Working off a list on her cellphone, Hardwick cruised up and down blocks in the Black section of Dawson, jumping out of her car when she reached addresses on her list. At most houses, no one answered, and Hardwick left a brochure. Others were home, giving Hardwick a chance to ask people about their plan to vote, about the most important issues in their lives and about who they planned to vote for in Georgia’s pivotal races for governor and senator.

The New Georgia Project, founded by Democrat Stacey Abrams, has devoted itself to bringing voters to the polls who represent a rapidly diversifying Georgia — Black, Latino, Asian and younger voters. New Georgia Project and its associated action fund don’t endorse candidates but push progressive policies broadly in line with Democrats. Abrams, challenging incumbent Republican Gov. Brian Kemp this year after narrowly losing to him in 2018, is no longer associated with the group.

Hardwick’s list avoided surefire voters, instead aiming to contact what some might call infrequent voters.

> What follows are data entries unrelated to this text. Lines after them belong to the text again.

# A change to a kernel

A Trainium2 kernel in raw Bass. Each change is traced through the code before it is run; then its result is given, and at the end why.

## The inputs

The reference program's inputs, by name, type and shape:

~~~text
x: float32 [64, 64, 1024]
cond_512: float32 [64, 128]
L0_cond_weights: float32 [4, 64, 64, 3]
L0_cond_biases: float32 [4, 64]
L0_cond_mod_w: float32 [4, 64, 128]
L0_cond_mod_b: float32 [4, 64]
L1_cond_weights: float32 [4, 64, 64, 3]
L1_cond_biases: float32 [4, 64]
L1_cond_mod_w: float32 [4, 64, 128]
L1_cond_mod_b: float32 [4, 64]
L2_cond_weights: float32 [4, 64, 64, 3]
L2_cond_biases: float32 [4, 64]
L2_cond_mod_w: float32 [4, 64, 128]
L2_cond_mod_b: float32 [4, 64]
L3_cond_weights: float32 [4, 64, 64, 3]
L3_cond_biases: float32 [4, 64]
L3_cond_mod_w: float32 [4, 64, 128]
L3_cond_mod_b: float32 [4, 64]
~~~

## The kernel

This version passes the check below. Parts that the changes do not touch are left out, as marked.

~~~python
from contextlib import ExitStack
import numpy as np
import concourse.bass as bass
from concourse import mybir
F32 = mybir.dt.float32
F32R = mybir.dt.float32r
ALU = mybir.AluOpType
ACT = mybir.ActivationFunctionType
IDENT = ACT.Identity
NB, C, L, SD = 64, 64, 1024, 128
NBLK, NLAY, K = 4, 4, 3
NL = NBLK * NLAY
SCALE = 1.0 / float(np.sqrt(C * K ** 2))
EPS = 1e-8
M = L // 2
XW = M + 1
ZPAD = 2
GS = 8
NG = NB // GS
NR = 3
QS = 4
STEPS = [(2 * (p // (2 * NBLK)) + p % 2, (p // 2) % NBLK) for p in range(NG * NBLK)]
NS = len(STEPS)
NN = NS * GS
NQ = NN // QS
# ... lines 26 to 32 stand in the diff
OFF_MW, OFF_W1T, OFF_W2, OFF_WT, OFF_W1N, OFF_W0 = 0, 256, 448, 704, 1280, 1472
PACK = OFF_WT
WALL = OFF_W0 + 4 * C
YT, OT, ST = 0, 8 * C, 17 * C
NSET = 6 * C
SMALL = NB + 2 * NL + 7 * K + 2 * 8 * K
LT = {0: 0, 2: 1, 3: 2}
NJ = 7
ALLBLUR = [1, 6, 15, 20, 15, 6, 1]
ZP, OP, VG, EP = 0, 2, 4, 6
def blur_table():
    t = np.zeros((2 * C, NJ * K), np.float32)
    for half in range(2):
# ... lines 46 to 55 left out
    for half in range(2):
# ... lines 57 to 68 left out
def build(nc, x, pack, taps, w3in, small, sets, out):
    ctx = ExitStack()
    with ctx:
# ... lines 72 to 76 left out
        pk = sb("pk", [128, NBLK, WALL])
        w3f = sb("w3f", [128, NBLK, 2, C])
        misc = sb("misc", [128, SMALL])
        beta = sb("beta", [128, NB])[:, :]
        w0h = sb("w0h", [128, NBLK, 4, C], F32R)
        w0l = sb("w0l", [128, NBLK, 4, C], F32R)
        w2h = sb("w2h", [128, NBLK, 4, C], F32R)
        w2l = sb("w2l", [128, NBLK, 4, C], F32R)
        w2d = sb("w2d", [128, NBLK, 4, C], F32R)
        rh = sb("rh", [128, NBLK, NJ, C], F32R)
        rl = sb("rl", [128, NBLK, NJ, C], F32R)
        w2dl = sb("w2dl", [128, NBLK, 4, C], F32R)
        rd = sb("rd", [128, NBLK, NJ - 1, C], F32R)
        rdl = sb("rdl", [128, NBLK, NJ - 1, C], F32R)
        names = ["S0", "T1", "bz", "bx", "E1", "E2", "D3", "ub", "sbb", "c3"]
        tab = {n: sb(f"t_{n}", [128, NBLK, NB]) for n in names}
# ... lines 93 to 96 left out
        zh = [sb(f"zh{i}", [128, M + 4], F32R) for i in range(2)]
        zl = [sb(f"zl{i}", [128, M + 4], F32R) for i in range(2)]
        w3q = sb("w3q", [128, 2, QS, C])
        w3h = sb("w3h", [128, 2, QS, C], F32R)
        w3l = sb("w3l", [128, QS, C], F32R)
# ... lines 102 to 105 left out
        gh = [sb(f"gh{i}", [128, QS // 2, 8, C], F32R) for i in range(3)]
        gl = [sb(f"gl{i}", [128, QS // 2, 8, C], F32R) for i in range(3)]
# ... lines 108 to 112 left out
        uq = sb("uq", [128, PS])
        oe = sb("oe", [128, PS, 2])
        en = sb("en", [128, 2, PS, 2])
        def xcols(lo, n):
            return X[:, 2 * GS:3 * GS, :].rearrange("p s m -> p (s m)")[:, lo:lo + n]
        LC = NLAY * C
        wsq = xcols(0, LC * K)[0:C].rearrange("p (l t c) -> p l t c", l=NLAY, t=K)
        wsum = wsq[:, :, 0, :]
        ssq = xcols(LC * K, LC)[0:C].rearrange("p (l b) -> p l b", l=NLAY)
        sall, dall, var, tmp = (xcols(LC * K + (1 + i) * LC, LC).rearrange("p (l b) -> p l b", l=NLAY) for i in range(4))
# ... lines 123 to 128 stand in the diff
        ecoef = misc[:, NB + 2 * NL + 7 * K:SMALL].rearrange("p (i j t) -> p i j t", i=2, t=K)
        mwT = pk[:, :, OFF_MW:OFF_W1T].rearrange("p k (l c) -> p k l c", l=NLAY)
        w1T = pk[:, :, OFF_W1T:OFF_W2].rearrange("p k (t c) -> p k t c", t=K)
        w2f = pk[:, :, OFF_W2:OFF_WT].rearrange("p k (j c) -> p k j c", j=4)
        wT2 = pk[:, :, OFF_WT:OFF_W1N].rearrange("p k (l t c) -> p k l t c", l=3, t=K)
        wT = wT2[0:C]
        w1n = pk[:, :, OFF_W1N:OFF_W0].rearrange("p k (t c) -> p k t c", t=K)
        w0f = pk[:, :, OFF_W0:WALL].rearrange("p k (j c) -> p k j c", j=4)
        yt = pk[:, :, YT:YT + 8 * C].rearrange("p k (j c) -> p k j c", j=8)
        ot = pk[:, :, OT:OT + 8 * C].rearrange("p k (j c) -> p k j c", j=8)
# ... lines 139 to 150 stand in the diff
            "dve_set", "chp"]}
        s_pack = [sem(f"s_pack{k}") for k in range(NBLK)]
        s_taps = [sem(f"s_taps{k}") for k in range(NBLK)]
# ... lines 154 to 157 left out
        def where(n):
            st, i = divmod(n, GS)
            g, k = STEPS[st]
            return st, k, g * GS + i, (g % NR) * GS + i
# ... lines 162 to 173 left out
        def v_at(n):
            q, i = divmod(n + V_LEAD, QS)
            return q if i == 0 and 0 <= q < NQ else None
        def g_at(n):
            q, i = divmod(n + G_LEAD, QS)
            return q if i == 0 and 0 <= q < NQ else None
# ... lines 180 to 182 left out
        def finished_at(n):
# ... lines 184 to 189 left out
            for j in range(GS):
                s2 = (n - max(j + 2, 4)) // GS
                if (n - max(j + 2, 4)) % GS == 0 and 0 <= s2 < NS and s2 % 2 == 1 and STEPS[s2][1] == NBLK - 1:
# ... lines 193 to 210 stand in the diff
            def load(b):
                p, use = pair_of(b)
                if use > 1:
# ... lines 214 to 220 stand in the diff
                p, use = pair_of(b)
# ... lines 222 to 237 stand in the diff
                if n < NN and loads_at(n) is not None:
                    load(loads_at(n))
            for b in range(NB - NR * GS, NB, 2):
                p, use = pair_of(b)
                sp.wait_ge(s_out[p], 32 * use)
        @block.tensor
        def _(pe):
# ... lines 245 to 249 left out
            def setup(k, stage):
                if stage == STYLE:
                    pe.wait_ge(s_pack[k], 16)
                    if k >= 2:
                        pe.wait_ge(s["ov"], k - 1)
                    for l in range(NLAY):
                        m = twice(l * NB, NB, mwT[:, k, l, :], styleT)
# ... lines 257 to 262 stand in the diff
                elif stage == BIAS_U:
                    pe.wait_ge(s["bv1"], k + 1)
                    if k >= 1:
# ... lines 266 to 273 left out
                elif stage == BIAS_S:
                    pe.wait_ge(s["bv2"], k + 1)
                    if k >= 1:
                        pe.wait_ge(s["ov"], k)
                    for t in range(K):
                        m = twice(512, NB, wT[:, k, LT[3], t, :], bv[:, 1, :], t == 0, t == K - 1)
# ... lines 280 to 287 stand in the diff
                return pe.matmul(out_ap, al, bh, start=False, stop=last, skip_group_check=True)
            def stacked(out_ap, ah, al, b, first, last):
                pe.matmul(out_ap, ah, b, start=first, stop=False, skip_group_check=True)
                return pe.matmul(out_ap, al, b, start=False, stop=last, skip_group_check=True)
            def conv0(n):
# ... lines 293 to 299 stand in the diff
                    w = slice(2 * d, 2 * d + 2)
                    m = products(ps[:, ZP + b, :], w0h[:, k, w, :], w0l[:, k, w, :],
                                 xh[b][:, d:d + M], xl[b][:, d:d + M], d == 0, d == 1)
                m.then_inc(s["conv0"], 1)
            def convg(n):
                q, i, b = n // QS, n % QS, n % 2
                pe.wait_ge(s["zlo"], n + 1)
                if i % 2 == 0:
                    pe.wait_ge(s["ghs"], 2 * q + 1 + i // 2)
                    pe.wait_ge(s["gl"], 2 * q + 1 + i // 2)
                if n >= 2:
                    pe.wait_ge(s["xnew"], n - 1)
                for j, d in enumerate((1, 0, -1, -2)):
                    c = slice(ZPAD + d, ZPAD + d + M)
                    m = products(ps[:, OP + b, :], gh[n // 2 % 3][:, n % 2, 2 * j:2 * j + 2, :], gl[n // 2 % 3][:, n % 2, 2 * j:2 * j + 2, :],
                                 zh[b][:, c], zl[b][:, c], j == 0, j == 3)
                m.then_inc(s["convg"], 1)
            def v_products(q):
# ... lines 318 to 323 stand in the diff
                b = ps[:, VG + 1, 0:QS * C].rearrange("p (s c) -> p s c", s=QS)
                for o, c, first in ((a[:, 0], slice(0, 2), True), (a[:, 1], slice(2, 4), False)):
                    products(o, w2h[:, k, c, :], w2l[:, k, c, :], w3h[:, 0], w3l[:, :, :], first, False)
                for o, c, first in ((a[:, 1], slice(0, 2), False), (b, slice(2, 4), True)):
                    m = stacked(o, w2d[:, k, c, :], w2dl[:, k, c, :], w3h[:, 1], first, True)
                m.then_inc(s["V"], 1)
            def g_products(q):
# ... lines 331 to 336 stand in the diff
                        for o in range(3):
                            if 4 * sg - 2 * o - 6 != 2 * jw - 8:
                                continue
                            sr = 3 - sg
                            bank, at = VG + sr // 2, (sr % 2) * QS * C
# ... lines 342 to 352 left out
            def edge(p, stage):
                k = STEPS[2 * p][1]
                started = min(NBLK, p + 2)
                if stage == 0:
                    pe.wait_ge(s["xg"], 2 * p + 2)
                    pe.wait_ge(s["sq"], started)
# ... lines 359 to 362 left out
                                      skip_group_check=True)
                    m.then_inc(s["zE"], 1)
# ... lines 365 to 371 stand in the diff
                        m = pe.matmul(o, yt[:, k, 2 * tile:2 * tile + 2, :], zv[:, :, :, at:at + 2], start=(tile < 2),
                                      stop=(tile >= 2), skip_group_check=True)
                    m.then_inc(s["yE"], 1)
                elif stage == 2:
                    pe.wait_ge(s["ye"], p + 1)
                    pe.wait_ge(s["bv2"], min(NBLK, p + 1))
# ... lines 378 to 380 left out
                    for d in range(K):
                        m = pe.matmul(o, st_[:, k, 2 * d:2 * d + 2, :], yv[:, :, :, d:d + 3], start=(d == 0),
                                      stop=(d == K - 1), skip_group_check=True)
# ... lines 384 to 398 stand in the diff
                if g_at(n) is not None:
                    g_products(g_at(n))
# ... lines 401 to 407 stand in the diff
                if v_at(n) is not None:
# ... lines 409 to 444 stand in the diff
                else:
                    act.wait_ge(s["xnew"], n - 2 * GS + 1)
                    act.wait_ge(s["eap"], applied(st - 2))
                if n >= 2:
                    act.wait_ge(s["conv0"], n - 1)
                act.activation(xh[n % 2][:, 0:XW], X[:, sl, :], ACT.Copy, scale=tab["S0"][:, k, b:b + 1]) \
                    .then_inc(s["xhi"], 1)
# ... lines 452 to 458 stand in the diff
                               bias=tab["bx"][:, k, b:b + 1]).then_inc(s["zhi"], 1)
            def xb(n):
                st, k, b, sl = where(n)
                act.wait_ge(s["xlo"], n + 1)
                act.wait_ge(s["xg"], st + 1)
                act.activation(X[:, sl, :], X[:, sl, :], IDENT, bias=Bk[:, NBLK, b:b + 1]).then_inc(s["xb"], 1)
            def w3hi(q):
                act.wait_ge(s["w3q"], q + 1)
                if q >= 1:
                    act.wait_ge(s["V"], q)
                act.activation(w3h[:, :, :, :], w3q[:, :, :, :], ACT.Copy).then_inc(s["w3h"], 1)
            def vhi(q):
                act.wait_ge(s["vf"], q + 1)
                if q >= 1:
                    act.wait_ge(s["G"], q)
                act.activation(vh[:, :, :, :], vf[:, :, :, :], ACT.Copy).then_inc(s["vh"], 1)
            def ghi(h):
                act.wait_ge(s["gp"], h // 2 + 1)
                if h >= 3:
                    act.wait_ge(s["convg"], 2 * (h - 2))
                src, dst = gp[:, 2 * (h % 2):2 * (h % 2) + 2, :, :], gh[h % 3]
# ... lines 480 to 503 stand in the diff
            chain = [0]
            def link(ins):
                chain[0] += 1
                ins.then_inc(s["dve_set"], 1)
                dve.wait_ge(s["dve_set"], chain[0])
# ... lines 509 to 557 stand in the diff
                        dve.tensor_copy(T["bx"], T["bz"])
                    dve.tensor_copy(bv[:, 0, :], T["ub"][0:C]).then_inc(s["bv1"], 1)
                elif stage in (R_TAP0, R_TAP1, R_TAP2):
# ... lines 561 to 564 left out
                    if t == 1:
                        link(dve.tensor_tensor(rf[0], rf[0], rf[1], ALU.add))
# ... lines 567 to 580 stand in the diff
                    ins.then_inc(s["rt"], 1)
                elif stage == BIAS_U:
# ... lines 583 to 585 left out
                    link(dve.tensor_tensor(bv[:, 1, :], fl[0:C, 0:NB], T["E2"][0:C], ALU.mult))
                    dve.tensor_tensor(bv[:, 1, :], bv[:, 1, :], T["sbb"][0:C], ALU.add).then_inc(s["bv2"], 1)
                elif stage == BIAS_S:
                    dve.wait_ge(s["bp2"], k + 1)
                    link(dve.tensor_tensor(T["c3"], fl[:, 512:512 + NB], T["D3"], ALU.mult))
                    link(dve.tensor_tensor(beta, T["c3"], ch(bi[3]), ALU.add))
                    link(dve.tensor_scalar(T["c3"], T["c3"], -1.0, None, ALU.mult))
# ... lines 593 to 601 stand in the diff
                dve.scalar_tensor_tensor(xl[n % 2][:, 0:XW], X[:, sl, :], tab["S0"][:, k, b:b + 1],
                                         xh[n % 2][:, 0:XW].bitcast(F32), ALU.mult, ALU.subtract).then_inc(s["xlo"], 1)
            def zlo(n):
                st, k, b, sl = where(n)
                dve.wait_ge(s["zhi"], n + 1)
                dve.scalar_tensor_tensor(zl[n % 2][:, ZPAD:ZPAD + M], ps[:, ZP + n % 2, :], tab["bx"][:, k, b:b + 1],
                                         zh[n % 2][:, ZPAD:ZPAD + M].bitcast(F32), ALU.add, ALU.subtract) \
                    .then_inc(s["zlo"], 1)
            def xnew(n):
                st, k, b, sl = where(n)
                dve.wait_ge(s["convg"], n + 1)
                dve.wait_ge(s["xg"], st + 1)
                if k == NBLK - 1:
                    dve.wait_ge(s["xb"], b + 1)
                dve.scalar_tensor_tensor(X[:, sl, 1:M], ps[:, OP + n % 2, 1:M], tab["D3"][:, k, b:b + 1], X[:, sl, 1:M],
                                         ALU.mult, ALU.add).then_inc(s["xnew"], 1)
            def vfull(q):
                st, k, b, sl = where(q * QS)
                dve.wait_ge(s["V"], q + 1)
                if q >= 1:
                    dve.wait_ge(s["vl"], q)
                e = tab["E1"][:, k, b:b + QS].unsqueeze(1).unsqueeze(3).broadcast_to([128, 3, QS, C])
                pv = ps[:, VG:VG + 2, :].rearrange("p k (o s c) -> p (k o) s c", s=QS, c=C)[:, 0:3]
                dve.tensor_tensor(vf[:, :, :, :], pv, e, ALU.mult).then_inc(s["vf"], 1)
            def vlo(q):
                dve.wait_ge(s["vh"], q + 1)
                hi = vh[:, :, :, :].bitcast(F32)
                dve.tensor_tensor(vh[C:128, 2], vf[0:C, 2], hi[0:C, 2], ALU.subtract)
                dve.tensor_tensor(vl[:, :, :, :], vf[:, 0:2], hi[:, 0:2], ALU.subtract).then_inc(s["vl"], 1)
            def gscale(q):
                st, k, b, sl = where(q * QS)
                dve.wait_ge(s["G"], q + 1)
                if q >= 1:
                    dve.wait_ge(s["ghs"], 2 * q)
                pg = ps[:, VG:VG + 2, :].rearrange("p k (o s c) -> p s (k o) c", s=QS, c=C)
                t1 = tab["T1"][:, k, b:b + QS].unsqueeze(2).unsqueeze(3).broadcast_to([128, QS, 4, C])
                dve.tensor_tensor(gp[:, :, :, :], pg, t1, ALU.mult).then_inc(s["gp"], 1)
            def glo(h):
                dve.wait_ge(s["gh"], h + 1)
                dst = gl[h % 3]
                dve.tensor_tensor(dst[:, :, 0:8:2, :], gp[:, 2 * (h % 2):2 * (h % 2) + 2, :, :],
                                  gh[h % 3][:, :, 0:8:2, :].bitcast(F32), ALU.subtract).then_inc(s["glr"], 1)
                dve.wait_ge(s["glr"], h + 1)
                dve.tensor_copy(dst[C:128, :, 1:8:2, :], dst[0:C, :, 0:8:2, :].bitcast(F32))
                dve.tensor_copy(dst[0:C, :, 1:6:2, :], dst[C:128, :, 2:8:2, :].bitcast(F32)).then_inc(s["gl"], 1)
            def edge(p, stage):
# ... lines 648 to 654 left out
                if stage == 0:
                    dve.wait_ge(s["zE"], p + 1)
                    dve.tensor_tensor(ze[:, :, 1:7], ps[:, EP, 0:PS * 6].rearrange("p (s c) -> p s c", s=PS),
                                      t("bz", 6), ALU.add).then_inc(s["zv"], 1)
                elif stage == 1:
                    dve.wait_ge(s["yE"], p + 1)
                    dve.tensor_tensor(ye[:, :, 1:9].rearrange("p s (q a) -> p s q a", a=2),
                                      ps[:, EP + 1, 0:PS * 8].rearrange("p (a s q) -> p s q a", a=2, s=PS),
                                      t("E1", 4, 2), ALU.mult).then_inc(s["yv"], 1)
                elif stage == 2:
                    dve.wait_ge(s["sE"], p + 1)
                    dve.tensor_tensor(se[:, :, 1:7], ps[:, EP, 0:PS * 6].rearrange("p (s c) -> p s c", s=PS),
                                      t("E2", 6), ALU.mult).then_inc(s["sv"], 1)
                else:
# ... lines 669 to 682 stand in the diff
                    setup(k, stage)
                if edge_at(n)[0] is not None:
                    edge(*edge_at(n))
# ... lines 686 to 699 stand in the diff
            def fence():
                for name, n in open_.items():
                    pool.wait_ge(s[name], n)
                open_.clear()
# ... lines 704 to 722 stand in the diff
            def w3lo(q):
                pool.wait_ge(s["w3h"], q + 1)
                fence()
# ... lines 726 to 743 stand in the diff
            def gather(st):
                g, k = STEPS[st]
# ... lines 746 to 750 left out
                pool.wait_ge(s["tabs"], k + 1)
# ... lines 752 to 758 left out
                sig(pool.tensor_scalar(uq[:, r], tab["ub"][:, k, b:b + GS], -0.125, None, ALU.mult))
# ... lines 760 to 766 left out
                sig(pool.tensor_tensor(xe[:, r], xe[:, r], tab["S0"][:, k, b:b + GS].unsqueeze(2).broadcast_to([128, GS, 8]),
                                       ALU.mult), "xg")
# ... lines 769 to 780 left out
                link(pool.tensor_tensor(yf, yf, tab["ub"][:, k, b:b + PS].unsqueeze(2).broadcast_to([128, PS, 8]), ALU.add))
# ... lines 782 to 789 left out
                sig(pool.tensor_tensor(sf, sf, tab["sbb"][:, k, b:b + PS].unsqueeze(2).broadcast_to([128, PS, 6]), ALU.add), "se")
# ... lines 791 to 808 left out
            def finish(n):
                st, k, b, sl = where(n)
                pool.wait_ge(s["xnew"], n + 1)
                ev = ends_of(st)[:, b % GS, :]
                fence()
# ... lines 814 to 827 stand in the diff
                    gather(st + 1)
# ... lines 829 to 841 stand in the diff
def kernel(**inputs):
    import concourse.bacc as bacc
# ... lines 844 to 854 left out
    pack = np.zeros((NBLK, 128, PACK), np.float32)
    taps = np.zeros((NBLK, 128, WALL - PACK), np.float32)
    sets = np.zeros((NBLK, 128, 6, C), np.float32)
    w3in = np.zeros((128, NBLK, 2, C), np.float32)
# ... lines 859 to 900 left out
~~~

The New Georgia Project instead calls them “high opportunity voters.” The group says it has reached 1.9 million people so far.

Patricia Lee, for example, was undecided about her vote and doubted it would do much good.

“They aren’t going to do what they say they’re going to do,” Lee said.

Earnestine Harvey said she would vote for “Abrams all day,” but didn’t know anything about the Senate contest between incumbent Democrat Raphael Warnock and Republican challenger Herschel Walker.

“Child, I don’t even know who’s running for senator,” Harvey told Hardwick.

Plenty of others — including the Democratic and Republican parties, campaigns and other third-party groups — are swarming the doors of Georgia’s 7 million registered voters.

Lauren Groh-Wargo, Abrams’ campaign manager, said Monday that the Abrams campaign has cut television advertising in favor of get-out-the-vote operations aimed at targeted voters.

“We’re firing on all cylinders on our GOTV operation. We are outspending and outmaneuvering Kemp on radio, on digital and on field,” Groh-Wargo said. “And so yes, we are reducing our TV spend.”

Republicans have intensified efforts after barely winning in 2018 and then losing the presidential race in 2020 and two U.S. Senate runoffs in 2021. The Republican National Committee has more than 85 staffers working turnout operations in Georgia, spokesperson Garrison Douglas said, more than five times as many as in 2018. Republicans say they have had more than 4.5 million voter contacts, although some voters have been reached more than once.

“We have to work harder than we ever have before,” Kemp said of his campaign’s turnout push Tuesday after a rally with former Vice President Mike Pence. “We lost, I think, the 2020 race because we didn’t have a good ground game in the state. And we have one now, but we’re not finished with that.”

Beyond parties and candidates, there’s a constellation of liberal-leaning groups aimed at Asian, Latino and Black voters, as well as people motivated by issues such as abortion or health care.

Fewer such groups had existed on the Republican side, but former U.S. Sen. Kelly Loeffler has founded Greater Georgia and affiliated groups aimed at motivating conservatives. That includes some typically Republican voters who didn’t vote in the 2021 Senate runoff that Loeffler lost to Warnock after President Donald Trump falsely claimed that Georgia’s elections were rigged and stolen. Greater Georgia has been making special efforts to persuade those 340,000 people that their votes will be counted.

For Democrats and progressive groups, much effort has gone into trying to improve turnout in rural parts of the state with large Black populations. Some of those counties have historically had lower turnout rates, with Democrats doing more poorly than the number of Black residents suggests they should.

Democrats usually win Dawson and surrounding Terrell County, which civil rights workers dubbed “Terrible Terrell” for its resistance to integration in the 1960s. But Democratic vote shares hover below 55% in a 9,100-resident county that’s 60% Black overall.

“Especially in the Black community, I’ve seen a lot of them think their vote doesn’t count, their vote doesn’t matter,” Hardwick said.

But Hardwick was undeterred. She was moving on, trying to talk to a few more voters before the sun went down.